Viel Empörung, wenig Inhalt

Die griechische Protestbewegung wird von verschiedenen Seiten dafür kritisiert, unpolitisch zu sein. Was ist dran an diesem Vorwurf?

In Spanien werden die Demonstranten, die in den vergangenen Wochen auf Plätzen campierten und protestierten, indignados (»Empörte«) genannt. Auch bei den Protesten in Griechenland ist von »Empörten« die Rede, doch hat dies hier einen etwas anderen Klang. Denn als aganaktismeni polites (»empörte Bürger«) bezeichneten die Medien seit Mitte der achtziger Jahre euphemistisch auch die parastaatlichen Gruppen von Faschisten, die sich über linke »Chaoten« empörten und in harmonischer Zusammenarbeit mit der Polizei gegen sie vorgingen.

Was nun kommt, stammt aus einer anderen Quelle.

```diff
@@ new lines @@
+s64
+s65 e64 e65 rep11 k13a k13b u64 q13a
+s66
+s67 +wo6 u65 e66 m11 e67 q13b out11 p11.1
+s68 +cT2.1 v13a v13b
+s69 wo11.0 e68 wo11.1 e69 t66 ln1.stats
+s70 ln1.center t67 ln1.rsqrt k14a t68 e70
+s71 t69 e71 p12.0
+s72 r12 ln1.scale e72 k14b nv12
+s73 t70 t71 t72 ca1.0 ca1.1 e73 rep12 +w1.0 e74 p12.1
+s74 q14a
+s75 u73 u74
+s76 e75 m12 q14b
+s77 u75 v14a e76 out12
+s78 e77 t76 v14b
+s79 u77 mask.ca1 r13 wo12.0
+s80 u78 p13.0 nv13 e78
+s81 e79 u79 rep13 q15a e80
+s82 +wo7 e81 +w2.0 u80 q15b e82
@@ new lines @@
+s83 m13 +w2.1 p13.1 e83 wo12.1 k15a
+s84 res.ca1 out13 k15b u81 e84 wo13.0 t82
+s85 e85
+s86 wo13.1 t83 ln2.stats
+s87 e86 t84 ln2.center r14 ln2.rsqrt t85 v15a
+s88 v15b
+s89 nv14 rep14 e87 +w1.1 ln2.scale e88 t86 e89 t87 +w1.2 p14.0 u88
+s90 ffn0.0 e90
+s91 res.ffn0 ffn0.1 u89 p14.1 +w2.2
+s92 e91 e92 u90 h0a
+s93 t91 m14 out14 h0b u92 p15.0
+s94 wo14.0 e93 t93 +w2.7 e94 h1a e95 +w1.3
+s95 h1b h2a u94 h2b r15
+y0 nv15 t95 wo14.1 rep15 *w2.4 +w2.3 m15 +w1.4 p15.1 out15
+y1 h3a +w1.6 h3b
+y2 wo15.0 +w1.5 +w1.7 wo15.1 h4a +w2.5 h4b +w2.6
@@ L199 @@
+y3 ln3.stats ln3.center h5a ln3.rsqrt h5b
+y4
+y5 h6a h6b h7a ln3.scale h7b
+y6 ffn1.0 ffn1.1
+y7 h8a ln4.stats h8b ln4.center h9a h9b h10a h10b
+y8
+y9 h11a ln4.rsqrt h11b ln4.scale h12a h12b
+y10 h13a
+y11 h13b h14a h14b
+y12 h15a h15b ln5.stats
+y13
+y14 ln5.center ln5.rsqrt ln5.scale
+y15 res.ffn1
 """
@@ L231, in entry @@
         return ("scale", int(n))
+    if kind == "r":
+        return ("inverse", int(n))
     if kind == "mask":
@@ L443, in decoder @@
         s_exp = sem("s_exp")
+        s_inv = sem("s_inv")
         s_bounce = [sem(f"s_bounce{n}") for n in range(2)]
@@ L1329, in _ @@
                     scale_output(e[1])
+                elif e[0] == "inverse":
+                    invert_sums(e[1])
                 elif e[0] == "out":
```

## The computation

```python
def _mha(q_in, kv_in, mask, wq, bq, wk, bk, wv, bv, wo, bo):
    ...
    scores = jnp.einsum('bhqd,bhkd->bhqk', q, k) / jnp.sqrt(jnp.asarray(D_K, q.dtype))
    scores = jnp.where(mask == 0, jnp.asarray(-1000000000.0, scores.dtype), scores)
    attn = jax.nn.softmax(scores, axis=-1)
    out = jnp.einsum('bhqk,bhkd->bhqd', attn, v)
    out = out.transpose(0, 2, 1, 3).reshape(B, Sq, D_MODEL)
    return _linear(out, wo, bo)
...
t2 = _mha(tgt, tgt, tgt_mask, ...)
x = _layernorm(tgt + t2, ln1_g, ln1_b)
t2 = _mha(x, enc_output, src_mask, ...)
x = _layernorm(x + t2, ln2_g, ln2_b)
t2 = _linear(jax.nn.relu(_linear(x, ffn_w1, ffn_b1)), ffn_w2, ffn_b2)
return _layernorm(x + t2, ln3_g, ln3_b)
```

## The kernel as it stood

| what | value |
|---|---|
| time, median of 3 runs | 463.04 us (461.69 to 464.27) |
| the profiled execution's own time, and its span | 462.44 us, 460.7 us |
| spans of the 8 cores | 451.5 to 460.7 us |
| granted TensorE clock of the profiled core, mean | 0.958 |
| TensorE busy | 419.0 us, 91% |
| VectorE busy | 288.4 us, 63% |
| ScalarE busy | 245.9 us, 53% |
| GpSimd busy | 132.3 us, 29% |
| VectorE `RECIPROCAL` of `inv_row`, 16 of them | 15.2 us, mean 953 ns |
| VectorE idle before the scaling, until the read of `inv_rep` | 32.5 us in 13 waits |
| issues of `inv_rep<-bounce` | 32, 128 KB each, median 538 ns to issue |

Da auch jetzt Faschisten unter den Protestierenden auftauchen, weckt der Begriff bei älteren Linken einige ungute Erinnerungen. Sie kritisieren, es sei unpolitisch, wenn die Geschichte der politischen Kämpfe vergessen und ausgeblendet werde.
Doch wie unpolitisch ist die Bewegung der »Empörten« auf dem Syntagma-Platz und auf den zentralen Plätzen anderer griechischer Städte? Sofern die Krititk von den linken Parteien geäußert wird, bezieht sie sich vor allem darauf, dass bei den Protesten Symbole und Fahnen jener Parteien und sonstiger politischer Gruppen nicht gern gesehen werden. Die Bewegung lehnt die klassische Politik ab, indem sie sich etwa gegen Parteien und Berufspolitiker abgrenzt, zur gleichen Zeit übernimmt sie jedoch die Inhalte jener »alten Politik«: Griechische Nationalfahnen werden geschwenkt, man spricht ständig davon, was es heiße, Grieche zu sein, man beschwert sich über die »Korruption« und den »Verrat« und bezieht sich positiv vor allem auf die Demokratie – und zwar auf eine angeblich »reale« Version derselben.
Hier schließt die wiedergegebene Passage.